Nick grinned. “She’s right, you know? I bet you didn’t include him in your dinner plans.”
He hadn’t. “Damn it.”
Nick barked a laugh. “Don’t worry about it. We were planning on taking him off your hands for the night anyway, giving him a feel for the rest of our territory and maybe swaying him to our side.”
Tom nodded. “Yeah, yeah, that sounds perfect. Thanks.”
“No problem,” Jo said, peeking into the garage with a knowing glint in her eye. Before Tom could rebut, she was already gone.
He opted for glaring at Nick instead. “Don’t start.”
Nick snorted. “I wasn’t going to say anything.”
Tom sighed heavily. “Not like you need to. I know what I’m feeling for Savannah is pretty obvious.”
“Yeah, it is,” Nick agreed. “But I’m happy for you. Finding your mate is one of the best feelings in the world.”
Little tingles of electric shocks washed across Tom’s skin at the mention of the word mate. “I don’t think we’re calling it anything just yet,” Tom said quickly, skirting around using the word himself.
Nick raised an eyebrow. “Is that so? Then tell me, how do you feel when you accidentally touch?” To Tom’s surprise, Nick paused for the answer.
Tom shrugged. “I don’t know. It’s… electric. Like touching a livewire. But in a good way.” Nick gave a satisfied snort, but he didn’t comment on the answer.
“Okay. How does your bear feel when you think about her? How do you feel when you think about her?” He waved away Tom’s words before he’d spoken them. “Those you don’t have to answer out loud. They’ll likely not make much sense in words, but you’ll know what you’re saying is true if you just remain honest with yourself.”
Tom nodded once, knowing that Nick was probably right. He’d been where To
m was before. He promised himself he’d think on it before Savannah got to the shop, even if he could already answer with complete certainty that both he and his bear were, at the very least, happy.
“Got it,” Nick grinned. “Well, I’m gonna head out now. You two have some fun tonight!” he called, closing the garage door behind him before Tom could growl a warning at him—not that Tom knew what to say, even if he wanted to speak.
He stared at the closed door in silence for a moment, letting the quiet and the conversation he’d just had waft around on the air, undisturbed. Was this how Nick had felt about Jo when he’d found out?
***
Tom was relatively calm by the time Savannah stepped through the entrance of the shop. She held up a small bag in her hand as way of greeting. “I brought dessert.”
The entire front office had filled with the aroma of the meal he’d cooked for them. He peeked his head out of the back room where he’d gotten some dishes to set out. “Perfect,” he replied, taking in the sight of her. She was wearing a heavier coat, a sign that the temperature had dropped again. Tom noticed that Savannah was more susceptible to the cold than most shifters. He hadn’t thought to ask why, but it was just one more thing that set her apart from everyone else.

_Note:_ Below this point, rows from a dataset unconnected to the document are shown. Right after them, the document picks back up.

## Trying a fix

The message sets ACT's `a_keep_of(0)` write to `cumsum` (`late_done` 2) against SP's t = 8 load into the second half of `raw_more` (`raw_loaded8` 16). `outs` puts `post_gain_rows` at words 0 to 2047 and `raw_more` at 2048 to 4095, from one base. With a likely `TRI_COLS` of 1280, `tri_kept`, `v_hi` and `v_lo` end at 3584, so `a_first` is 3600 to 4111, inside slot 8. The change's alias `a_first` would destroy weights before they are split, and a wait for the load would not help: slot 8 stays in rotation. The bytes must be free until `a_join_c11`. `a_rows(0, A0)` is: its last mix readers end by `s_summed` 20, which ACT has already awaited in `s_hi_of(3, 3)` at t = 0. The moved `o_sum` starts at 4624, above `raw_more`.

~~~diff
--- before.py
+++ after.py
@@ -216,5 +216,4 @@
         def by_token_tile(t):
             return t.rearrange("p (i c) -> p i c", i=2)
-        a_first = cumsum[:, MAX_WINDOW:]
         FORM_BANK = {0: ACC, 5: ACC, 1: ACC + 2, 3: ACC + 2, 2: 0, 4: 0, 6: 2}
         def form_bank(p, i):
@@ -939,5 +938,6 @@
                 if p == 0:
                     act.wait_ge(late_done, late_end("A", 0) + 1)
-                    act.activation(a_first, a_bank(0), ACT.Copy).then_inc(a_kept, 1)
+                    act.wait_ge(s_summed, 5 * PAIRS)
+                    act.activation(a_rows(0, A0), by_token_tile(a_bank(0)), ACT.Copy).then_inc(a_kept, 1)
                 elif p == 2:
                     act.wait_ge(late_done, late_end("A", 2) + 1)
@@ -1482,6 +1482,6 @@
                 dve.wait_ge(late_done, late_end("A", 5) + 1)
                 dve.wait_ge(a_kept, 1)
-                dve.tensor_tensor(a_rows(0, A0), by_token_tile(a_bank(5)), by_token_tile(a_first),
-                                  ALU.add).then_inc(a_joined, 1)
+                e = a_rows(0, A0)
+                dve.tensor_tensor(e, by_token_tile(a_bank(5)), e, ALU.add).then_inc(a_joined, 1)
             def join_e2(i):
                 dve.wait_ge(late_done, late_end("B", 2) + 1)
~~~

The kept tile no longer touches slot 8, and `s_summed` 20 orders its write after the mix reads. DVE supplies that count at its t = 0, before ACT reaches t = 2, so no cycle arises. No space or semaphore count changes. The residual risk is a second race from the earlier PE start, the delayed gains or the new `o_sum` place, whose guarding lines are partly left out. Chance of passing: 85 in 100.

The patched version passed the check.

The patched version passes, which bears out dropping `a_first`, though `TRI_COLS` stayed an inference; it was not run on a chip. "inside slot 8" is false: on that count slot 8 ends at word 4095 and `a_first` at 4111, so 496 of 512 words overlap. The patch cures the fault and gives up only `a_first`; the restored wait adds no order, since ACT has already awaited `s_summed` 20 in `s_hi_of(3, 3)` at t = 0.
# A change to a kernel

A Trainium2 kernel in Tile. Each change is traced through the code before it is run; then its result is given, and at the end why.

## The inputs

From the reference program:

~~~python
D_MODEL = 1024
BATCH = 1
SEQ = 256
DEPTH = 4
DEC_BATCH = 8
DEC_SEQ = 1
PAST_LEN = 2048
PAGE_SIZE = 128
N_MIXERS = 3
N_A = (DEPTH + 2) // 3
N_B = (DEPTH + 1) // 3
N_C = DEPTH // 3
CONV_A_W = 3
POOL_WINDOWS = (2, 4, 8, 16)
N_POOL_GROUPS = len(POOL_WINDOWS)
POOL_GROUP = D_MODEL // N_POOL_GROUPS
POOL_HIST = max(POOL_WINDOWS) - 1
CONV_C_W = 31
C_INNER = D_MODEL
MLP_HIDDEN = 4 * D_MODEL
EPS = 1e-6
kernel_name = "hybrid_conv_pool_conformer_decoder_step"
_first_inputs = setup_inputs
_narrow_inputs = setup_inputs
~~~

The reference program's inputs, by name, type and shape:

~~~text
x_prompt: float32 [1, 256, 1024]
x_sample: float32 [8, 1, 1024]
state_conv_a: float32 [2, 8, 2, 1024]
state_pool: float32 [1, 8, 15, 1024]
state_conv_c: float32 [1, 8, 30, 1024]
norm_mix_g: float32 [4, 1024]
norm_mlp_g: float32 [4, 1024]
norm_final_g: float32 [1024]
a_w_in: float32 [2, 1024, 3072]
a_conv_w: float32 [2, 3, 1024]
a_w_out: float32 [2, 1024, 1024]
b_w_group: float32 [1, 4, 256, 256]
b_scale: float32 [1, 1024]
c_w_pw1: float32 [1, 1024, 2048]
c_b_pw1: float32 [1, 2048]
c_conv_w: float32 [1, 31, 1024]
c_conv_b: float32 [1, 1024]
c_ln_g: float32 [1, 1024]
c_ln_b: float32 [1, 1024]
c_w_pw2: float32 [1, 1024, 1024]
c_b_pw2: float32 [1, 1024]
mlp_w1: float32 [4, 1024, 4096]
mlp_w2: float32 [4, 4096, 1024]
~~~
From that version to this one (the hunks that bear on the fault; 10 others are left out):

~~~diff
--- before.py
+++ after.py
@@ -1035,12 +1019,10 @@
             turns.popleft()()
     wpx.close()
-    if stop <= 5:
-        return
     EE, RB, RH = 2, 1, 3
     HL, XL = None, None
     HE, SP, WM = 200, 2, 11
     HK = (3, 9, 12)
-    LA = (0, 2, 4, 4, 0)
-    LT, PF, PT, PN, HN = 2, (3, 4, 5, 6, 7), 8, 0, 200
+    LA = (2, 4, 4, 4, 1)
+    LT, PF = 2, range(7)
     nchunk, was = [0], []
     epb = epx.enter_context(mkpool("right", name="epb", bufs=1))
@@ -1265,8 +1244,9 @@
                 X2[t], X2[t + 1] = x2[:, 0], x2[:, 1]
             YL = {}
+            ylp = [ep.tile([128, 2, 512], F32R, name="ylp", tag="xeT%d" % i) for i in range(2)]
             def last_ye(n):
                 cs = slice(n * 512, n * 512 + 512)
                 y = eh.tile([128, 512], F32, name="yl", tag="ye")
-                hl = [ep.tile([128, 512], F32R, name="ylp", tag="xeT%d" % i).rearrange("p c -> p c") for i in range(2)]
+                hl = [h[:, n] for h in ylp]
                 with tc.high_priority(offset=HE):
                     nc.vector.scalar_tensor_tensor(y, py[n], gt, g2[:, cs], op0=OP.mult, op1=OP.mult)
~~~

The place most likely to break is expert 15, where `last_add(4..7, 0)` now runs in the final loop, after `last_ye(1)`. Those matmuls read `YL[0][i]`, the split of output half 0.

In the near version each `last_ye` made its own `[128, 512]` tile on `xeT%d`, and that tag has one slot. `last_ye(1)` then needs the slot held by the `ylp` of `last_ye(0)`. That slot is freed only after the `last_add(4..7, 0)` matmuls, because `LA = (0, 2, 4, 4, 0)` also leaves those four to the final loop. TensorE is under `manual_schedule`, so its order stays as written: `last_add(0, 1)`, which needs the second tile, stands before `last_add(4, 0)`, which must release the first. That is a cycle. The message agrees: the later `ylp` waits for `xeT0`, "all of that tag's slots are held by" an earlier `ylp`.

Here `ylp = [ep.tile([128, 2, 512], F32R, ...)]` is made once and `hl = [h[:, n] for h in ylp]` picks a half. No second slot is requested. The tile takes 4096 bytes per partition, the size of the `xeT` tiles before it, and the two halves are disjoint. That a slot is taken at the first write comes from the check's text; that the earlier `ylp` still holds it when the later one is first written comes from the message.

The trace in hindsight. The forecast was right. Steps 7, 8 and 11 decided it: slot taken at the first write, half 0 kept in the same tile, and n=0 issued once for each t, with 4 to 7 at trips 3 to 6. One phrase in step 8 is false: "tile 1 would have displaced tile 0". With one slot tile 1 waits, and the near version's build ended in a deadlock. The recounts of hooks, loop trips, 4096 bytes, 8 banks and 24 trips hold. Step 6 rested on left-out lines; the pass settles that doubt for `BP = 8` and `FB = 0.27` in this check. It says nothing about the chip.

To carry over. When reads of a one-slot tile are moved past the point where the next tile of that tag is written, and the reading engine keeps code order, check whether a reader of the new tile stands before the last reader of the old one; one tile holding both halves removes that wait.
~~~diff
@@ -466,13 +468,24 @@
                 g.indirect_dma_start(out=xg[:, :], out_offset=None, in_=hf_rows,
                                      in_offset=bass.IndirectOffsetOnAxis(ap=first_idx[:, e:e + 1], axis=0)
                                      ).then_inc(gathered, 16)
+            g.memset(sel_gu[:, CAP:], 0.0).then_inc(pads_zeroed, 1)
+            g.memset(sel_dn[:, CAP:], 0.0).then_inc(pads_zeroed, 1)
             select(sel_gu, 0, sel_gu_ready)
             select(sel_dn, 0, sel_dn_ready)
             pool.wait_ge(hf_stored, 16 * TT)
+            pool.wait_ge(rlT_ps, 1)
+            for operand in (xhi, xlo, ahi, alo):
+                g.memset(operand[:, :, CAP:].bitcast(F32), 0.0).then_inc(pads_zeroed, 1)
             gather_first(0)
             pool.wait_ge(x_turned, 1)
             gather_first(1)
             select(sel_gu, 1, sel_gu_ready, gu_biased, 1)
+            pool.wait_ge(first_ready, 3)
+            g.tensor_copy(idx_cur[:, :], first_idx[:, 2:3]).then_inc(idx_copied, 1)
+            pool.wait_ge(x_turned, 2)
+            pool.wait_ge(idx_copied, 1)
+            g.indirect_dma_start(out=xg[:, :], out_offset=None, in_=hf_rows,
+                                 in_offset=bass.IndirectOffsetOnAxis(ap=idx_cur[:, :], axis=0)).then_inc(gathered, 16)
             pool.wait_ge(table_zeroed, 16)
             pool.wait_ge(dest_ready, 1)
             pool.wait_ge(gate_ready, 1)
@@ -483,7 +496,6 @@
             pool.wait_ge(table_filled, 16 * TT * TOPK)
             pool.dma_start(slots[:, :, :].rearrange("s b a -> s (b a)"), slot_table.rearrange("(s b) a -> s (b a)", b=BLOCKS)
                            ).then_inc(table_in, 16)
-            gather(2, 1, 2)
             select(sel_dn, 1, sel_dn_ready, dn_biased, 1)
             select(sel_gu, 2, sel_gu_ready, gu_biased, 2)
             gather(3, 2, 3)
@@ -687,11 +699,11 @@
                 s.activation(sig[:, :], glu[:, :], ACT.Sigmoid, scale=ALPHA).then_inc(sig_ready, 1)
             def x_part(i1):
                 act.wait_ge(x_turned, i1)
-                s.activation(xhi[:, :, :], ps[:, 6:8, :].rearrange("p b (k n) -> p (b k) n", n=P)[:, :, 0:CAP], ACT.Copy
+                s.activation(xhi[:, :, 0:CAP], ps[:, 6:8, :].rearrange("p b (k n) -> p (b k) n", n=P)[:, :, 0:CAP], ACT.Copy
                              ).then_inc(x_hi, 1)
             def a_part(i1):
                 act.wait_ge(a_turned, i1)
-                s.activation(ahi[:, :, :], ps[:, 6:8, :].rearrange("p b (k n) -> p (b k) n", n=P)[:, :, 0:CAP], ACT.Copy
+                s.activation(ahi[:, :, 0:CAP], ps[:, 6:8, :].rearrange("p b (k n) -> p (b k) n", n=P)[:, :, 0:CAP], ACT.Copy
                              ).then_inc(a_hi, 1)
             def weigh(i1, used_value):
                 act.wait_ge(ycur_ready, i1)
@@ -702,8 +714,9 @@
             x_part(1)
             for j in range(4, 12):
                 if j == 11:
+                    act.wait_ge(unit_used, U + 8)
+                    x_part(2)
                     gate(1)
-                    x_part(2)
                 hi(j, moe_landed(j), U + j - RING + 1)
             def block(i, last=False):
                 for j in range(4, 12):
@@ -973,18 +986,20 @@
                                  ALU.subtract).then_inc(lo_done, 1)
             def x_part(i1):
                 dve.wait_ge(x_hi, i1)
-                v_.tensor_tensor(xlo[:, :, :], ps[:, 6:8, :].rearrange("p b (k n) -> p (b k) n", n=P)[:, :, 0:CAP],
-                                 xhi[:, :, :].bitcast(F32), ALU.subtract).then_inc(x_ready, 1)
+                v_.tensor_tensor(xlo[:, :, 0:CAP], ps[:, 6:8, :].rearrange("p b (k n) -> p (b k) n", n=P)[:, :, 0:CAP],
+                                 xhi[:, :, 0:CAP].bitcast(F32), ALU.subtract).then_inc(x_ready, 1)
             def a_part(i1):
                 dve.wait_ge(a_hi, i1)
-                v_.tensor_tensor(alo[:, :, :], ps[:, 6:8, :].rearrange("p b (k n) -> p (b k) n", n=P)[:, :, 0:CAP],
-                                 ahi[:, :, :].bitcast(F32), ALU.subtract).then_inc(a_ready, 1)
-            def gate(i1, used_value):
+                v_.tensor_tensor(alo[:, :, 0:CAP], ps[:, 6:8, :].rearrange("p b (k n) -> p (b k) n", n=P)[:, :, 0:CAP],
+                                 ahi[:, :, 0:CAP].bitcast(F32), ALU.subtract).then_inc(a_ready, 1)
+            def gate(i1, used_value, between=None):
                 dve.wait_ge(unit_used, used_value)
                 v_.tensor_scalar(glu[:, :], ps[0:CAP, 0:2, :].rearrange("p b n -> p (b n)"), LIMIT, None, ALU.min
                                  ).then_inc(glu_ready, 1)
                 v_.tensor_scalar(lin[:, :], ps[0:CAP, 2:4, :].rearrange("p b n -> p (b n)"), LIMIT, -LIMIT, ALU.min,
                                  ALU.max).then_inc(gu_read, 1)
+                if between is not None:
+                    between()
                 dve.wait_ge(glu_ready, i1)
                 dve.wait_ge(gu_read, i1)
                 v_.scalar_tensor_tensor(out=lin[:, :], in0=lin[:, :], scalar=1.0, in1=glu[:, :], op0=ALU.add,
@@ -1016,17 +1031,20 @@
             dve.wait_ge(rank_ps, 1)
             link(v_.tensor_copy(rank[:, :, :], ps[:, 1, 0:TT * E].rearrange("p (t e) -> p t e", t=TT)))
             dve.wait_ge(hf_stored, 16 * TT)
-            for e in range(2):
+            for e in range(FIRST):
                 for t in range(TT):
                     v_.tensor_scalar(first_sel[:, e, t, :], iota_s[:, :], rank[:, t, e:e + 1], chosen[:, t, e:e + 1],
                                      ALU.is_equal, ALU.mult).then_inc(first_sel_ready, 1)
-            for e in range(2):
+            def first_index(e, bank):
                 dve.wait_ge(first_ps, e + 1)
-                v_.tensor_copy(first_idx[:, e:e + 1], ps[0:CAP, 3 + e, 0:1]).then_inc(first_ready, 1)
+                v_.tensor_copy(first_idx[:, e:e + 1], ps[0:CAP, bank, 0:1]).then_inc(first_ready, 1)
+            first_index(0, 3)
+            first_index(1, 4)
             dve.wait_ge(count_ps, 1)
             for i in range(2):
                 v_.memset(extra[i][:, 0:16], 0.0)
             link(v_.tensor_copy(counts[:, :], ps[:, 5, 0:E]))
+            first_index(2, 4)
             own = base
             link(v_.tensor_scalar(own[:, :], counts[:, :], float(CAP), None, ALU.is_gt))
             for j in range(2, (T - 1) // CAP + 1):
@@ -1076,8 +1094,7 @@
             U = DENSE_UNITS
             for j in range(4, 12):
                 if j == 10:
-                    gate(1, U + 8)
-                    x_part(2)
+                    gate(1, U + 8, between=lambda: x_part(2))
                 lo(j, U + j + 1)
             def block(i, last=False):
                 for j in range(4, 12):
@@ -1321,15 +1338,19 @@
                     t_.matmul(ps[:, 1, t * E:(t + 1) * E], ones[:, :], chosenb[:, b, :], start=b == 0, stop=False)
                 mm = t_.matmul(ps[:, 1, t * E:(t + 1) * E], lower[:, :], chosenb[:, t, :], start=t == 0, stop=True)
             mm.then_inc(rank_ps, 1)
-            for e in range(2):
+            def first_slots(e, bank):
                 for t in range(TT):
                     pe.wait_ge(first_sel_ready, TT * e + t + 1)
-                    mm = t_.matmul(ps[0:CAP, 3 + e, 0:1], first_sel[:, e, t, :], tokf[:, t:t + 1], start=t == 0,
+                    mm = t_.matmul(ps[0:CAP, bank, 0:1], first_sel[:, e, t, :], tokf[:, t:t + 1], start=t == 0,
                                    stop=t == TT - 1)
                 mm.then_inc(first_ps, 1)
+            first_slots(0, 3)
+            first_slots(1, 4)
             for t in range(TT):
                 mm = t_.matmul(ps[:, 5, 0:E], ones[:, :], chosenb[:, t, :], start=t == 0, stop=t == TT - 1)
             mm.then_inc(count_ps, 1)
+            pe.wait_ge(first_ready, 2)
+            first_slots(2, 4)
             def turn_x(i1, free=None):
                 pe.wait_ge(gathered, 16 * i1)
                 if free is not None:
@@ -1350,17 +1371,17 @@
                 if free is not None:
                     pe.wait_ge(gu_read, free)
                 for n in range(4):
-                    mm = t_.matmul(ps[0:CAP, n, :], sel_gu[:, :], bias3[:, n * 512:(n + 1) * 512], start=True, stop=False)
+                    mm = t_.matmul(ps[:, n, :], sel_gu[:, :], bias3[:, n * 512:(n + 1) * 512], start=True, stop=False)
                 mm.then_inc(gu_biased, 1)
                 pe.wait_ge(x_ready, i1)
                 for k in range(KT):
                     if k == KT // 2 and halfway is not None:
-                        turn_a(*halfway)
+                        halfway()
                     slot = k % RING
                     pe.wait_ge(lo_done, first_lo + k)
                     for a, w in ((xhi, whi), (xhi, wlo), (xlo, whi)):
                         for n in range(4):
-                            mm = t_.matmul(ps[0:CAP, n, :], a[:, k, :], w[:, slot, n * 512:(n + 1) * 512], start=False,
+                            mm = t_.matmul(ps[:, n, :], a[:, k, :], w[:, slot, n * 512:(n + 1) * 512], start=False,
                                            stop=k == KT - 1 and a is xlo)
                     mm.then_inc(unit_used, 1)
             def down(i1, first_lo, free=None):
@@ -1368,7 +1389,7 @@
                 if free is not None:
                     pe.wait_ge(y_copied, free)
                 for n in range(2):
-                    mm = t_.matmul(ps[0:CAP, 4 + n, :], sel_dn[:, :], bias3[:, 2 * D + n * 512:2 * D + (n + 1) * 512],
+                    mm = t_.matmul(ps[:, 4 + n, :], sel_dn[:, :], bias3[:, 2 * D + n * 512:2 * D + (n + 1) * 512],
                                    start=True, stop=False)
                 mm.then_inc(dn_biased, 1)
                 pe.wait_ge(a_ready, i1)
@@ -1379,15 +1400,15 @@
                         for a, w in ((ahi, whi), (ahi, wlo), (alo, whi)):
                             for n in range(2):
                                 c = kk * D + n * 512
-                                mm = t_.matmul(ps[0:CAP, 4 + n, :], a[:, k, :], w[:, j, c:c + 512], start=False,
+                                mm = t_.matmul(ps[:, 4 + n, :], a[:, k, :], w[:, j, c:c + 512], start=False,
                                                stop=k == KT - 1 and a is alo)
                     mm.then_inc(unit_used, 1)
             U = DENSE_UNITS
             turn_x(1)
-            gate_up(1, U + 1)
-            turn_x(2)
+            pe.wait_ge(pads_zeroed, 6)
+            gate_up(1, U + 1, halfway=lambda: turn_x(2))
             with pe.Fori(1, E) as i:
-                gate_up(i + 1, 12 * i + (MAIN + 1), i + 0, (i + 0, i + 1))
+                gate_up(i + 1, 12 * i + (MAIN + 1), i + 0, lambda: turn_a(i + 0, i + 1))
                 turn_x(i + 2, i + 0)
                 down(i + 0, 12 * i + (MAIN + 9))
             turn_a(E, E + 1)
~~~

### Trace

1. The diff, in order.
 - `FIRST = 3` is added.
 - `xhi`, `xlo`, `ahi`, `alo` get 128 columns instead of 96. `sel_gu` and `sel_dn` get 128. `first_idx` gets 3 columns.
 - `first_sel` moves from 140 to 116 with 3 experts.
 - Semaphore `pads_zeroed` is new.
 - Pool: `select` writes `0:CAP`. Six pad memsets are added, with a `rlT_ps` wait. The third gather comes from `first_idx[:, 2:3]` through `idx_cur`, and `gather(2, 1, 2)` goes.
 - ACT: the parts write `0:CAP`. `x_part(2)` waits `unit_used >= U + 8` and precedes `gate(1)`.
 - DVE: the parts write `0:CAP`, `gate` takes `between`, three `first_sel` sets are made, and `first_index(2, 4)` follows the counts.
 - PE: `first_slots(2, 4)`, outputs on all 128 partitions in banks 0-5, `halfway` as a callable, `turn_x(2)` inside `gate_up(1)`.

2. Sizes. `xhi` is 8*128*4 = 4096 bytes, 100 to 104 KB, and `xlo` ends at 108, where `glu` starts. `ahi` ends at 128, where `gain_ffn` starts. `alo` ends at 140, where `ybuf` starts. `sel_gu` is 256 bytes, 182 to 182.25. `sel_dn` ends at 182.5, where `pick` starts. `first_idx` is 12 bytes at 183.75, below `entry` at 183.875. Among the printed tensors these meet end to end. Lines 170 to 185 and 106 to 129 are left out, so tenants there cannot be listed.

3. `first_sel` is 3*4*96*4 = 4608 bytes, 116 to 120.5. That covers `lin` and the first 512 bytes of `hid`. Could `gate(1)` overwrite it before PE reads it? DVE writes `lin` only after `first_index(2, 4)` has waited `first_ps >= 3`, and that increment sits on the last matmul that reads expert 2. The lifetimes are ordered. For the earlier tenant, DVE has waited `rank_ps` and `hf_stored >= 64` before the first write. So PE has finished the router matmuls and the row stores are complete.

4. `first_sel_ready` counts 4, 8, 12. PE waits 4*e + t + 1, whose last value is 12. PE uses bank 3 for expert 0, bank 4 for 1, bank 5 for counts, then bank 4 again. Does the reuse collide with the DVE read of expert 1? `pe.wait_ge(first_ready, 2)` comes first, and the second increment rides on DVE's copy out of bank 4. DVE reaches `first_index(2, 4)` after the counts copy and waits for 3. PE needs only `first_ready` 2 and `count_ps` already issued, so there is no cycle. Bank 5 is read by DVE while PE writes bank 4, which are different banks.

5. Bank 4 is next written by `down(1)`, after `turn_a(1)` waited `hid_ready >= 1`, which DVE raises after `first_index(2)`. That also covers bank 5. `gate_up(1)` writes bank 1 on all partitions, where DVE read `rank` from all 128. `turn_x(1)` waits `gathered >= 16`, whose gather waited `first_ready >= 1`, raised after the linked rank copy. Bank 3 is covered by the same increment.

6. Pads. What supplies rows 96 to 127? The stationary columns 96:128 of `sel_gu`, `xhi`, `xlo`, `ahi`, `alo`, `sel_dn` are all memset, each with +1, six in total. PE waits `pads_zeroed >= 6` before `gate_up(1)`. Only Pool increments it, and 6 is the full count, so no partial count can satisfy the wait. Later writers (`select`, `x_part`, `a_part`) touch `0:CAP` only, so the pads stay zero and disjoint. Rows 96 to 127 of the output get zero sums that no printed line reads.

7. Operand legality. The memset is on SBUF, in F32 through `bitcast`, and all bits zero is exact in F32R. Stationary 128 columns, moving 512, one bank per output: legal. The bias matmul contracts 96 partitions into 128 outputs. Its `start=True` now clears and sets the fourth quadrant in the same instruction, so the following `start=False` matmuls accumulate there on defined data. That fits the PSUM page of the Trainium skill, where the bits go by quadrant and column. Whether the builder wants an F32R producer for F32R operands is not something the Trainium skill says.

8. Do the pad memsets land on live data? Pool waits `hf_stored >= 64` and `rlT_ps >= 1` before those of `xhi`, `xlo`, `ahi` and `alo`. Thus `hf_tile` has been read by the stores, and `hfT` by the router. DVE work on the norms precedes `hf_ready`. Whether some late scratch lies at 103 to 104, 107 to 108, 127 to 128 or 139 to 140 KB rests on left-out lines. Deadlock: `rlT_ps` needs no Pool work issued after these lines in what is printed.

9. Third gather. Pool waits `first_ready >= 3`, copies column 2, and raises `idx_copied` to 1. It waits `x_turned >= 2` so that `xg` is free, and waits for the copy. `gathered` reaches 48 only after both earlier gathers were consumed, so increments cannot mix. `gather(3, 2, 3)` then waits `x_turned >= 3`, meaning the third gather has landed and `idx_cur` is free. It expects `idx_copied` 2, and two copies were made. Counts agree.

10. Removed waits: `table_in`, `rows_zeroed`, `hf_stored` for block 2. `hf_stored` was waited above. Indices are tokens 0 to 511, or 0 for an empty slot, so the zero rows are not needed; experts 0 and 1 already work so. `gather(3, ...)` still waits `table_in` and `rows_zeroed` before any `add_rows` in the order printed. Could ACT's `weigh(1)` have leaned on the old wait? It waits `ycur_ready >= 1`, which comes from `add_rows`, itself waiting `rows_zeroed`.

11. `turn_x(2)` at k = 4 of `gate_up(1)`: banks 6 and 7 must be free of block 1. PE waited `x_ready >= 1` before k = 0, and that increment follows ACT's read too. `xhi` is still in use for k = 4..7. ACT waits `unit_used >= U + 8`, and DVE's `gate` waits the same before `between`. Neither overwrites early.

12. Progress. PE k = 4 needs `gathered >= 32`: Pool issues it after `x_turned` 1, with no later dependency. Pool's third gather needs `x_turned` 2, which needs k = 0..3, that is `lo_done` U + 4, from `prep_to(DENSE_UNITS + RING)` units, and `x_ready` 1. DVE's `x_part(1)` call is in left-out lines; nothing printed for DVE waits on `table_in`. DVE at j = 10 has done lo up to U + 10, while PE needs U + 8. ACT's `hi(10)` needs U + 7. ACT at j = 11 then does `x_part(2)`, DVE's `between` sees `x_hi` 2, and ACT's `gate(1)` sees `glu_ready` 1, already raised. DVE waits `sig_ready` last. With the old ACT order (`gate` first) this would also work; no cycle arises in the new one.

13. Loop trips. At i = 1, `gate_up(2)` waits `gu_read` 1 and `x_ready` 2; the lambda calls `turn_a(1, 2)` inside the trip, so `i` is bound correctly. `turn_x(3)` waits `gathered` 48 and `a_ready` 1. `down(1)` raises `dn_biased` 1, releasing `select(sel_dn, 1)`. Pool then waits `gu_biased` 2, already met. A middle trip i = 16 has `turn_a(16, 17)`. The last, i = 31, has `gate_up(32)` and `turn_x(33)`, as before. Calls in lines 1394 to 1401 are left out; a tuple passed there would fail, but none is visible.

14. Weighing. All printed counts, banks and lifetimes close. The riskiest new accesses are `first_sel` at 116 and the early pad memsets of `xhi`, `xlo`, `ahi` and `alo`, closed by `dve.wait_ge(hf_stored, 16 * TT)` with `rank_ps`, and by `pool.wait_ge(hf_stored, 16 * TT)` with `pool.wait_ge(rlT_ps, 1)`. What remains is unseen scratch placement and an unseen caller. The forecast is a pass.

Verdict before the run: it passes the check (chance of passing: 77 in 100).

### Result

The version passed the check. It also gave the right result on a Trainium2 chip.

He didn’t mind in the slightest, but he did find himself fighting the slight urge to unzip her coat and remove it… quickly followed by everything else on her body.
He coughed to clear his mind, setting the plates on the dining table. “I hope you like steak and potatoes. I made plenty.”
“Who doesn’t like a good steak?” Savannah asked with the slightest lick of her lips. Tom couldn‘t help but wonder if she also felt the slightly building tension in the room.
He shrugged. “Well, I’m just an okay cook. So I hope you’re fine with an okay steak.”
Savannah giggled, and it made Tom’s heart palpitate. “I’m sure it will be great.” She unzipped her jacket, placing it on a hook by the entrance. “How are you tonight?”